Knight at the Movies ARCHIVES
You I Sorta Like:
You I Love, Be Cool
3-9-05 Knight at the Movies column
By Richard Knight, Jr.























When I first saw You I Love (it played last year as part of Chicago's ay and lesbian film festival) it seemed a
hodgepodge of the worst sort but a second helping has given me a new appreciation of this rarity: a Russian
gay/straight sex comedy.  Though I think it’s still a pastiche of clichés (a comedic
Sunday, Bloody Sunday), it’s a
very entertaining pastiche and the film’s glimpses into Russian culture (it’s in Russian with subtitles) and sexual
mores is exotic enough to recommend it.

The film also resembles the early 80s gay/straight triangle,
Making Love, albeit a wacky variation on it.  
Ironically, this movie reverses what was interesting and tantalizing in that well meaning but ultimately dull, early
hallmark of gay cinema.  Here, it’s the straight relationship that’s out of the ordinary while the gay coupling that
supplants it seems forced and far fetched.  Some of that has to do, I suppose, with cultural advances and some with
the film’s affection and fascination for the offbeat gay character that unwittingly puts a crimp into the straight
relationship.

For me, however, it had everything to do with the breathtaking beauty of the actress Lyubov Tolkalina who plays
Vera, the female of the trio (playing the Kate Jackson part).  Her male co-stars on the other hand, though
handsome and cute in an offbeat way, will never be mistaken for Russian doubles of Michael Ontkean and Harry
Hamlin, their American counterparts.  When Ontkean planted a kiss on Hamlin’s lips in 1982 and proceeded to
make love to him audience members, both gay and straight gasped.  Straight audiences because they were
shocked to see two well known handsome actors not just playing gay but ACTING gay; gay audiences for the same
reason – but also because for us here at last was the fulfillment of a long cherished fantasy blown up 50 feet high.  
Here it’s the beauty of Tolkalina that’s riveting.  
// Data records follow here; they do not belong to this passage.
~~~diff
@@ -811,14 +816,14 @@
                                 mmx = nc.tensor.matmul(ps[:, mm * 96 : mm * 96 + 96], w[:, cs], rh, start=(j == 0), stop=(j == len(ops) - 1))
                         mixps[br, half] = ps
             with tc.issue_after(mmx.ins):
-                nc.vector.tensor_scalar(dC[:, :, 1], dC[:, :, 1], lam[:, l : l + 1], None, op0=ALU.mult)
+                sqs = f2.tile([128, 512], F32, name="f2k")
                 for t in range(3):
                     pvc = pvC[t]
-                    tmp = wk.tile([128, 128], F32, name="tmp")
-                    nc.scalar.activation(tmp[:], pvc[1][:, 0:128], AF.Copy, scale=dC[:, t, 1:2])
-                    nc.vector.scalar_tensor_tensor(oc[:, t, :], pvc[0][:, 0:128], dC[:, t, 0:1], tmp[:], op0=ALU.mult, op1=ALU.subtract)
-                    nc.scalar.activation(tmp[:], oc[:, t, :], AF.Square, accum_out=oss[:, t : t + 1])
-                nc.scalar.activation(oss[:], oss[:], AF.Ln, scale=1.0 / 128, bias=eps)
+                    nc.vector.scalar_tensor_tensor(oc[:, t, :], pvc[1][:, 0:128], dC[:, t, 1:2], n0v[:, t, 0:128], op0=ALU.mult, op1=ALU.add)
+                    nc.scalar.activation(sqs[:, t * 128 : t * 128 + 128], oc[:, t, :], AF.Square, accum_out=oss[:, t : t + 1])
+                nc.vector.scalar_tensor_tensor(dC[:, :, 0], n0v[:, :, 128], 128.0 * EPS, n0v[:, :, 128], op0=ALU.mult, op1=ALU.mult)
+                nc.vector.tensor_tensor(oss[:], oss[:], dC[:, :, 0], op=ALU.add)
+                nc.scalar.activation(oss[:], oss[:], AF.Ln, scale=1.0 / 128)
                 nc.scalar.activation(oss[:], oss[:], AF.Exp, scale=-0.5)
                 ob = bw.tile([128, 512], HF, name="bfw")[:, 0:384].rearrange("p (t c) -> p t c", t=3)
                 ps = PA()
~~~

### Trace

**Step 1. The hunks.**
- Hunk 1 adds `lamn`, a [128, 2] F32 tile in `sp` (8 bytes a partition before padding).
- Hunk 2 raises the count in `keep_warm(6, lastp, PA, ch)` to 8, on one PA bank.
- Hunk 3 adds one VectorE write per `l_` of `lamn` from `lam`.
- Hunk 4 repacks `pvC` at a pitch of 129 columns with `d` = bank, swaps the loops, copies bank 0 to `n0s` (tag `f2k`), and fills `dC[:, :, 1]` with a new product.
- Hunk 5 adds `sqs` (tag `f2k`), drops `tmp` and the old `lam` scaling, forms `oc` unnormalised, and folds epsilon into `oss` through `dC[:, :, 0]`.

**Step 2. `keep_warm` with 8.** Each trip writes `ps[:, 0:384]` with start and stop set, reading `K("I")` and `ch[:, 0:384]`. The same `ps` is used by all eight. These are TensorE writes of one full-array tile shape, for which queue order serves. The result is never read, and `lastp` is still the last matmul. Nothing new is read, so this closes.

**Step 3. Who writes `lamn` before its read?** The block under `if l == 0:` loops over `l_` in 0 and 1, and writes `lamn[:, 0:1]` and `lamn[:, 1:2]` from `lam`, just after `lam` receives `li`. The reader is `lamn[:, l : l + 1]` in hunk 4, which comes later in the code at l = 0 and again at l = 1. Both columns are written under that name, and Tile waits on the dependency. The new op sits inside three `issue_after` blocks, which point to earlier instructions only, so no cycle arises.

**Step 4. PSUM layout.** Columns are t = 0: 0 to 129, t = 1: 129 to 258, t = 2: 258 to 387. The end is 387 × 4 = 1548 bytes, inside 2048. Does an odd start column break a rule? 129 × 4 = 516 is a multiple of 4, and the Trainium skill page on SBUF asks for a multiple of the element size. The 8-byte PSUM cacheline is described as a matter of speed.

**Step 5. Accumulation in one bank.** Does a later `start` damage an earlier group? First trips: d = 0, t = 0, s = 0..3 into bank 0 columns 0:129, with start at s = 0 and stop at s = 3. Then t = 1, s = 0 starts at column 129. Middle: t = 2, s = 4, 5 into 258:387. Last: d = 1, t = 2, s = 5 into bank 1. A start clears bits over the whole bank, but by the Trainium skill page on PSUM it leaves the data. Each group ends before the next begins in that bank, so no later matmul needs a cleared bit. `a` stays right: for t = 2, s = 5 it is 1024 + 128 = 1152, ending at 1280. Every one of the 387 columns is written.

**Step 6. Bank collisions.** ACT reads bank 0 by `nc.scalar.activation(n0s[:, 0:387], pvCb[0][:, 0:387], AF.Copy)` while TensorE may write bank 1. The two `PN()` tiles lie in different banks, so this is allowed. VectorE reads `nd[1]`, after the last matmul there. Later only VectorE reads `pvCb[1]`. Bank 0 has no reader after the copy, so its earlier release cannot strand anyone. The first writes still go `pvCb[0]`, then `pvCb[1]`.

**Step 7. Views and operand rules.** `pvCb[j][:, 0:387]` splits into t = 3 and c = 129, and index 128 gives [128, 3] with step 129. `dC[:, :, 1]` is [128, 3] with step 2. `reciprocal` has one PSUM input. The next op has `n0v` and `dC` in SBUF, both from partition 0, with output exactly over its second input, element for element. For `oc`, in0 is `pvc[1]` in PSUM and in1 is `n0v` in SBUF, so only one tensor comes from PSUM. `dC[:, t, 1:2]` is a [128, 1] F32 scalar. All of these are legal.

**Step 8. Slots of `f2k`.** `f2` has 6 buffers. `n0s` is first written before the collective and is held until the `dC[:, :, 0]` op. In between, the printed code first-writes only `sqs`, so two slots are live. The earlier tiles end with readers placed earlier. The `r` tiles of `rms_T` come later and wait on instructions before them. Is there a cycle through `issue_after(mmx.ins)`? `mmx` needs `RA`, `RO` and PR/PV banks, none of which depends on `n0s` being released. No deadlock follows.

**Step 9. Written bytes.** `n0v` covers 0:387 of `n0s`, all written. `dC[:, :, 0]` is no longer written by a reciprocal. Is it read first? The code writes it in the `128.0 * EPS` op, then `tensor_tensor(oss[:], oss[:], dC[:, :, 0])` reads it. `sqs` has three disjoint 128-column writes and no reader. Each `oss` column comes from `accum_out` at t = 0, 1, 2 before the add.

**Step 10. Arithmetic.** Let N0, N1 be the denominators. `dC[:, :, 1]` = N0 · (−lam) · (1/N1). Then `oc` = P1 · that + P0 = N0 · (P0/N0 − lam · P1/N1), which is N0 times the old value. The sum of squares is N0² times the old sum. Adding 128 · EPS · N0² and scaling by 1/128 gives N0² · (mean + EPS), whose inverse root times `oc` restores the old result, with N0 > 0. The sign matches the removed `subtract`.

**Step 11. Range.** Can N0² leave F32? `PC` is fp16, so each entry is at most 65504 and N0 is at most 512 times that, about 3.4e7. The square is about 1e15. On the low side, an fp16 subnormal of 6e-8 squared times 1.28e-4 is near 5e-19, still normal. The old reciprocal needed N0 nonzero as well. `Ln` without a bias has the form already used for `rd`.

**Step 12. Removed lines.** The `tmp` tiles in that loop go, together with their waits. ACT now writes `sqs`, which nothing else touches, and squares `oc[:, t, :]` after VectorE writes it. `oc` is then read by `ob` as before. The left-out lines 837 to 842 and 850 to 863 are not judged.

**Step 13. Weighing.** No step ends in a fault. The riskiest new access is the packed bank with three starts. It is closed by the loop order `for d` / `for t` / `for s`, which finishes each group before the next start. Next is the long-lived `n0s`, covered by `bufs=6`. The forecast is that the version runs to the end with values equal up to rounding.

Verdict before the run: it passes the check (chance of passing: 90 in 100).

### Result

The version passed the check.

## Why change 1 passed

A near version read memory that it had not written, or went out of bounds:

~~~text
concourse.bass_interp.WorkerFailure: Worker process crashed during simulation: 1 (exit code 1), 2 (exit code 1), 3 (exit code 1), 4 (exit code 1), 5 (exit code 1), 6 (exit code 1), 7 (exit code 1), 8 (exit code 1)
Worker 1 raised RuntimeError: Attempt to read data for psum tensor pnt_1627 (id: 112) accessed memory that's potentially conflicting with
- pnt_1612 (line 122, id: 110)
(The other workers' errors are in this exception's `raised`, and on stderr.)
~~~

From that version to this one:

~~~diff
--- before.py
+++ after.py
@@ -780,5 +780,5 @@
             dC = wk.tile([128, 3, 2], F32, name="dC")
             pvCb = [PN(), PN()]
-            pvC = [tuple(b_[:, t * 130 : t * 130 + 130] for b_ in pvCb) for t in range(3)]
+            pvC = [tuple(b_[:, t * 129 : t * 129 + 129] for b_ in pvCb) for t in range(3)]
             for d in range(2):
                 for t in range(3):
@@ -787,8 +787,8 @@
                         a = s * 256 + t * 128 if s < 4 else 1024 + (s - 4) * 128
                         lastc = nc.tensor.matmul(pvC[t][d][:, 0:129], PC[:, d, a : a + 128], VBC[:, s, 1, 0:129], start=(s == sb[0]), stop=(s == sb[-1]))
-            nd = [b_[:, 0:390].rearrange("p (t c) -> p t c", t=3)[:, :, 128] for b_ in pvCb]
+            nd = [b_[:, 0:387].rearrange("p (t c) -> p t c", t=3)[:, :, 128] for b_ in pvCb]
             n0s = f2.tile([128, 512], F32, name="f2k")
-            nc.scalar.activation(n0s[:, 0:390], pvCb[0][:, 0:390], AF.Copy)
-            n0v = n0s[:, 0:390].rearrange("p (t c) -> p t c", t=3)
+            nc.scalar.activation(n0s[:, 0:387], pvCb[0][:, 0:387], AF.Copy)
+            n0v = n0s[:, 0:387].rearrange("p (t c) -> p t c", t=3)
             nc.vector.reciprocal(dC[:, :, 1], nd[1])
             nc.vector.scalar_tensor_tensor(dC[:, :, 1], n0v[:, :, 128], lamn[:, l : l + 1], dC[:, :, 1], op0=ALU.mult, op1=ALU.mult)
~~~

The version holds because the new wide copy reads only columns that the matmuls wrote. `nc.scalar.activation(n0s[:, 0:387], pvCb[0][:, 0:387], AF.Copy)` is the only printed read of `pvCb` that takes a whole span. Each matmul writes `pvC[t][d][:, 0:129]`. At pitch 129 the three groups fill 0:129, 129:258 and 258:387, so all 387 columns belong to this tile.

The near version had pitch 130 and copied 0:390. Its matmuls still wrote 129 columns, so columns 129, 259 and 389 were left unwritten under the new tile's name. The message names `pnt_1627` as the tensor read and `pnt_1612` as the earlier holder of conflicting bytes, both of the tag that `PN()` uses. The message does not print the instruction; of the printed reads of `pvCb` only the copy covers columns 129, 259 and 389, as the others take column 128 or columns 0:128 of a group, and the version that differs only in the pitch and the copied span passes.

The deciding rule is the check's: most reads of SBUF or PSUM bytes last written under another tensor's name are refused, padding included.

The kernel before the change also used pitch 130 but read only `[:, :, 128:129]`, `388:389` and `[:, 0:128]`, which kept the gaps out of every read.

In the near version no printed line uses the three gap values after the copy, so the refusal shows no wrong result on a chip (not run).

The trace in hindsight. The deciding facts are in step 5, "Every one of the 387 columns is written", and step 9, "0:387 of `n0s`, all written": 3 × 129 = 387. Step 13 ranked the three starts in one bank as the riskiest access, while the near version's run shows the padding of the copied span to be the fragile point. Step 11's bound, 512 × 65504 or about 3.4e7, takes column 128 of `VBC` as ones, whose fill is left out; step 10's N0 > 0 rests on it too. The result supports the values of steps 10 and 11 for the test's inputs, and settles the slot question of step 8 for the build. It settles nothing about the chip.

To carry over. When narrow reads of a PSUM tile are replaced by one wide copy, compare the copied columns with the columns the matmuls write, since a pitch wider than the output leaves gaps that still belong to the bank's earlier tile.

I want to digress for a moment because once again I am discussing the physicality of actors (I think sometimes my
reviews read like lost episodes of In Living Color’s “Men on Film”) but that’s one of the appeals of movies for many
people – the beautiful, sexy, glamorous, offbeat specimens Up There.  I first articulated this after seeing
Making
Love
for the first time.  Ontkean and Hamlin weren’t the mincing fags or murderous drag queens we usually saw
onscreen – they looked like the gorgeous hunks my friends and I saw at the bars.  That was revelatory for me and
I immediately gave myself permission to objectify the onscreen male figures the way my straight movie critic
counterparts had been openly objectifying women onscreen since movies began.  I don’t think this is a practice that
needs a defense but perhaps one that needs to be explained.  To respond to a movie actor’s looks actually seems
an unspoken responsibility for the audience.  To not do so might upset certain movie stars – after all, that’s one of
the reasons the actor’s up there to begin with.  Openly gay audience members also have the additional luck of
being able to openly appreciate both men and women.  In other words, we’re equal opportunity objectifiers!

But back to
You I Love.  At the beginning of the film Vera, a newscaster, accidentally meets advertising executive
Tomofei (Evgeny  Koryakovsky – in the Michael Ontkean role).  Tomofei has been fantasizing about Vera after
watching her broadcasts (more objectifying!) but after the two begin dating, he’s drawn instead to Vera’s unusual
characteristics.  For one, Vera’s a food fetishist who declares, “I lose control of myself – I want to eat all the time”
just before she and Timofei make love for the first time.  Afterwards, instead of a cigarette, she takes a bite out of
a big green apple.  

Timofei, who seems like a convenient sponge for anything that will distract from his boring life, eagerly joins Vera
in her food addiction (who, considering her spectacular figure, must also be a closet bulimic or have a metabolic
rate off the charts) and we get a quick progression of their relationship via a quirky food montage.  But fate, in the
form of simpleton Uloomji (Damir Badmaev – in the Harry Hamlin role) bursts in on the couple’s adventures in
dining paradise.  Tim accidentally hits Ul with his car, knocking him unconscious, and brings him home to make sure
he’s okay.  Soon Ul, who is a free spirit, has seduced Tim.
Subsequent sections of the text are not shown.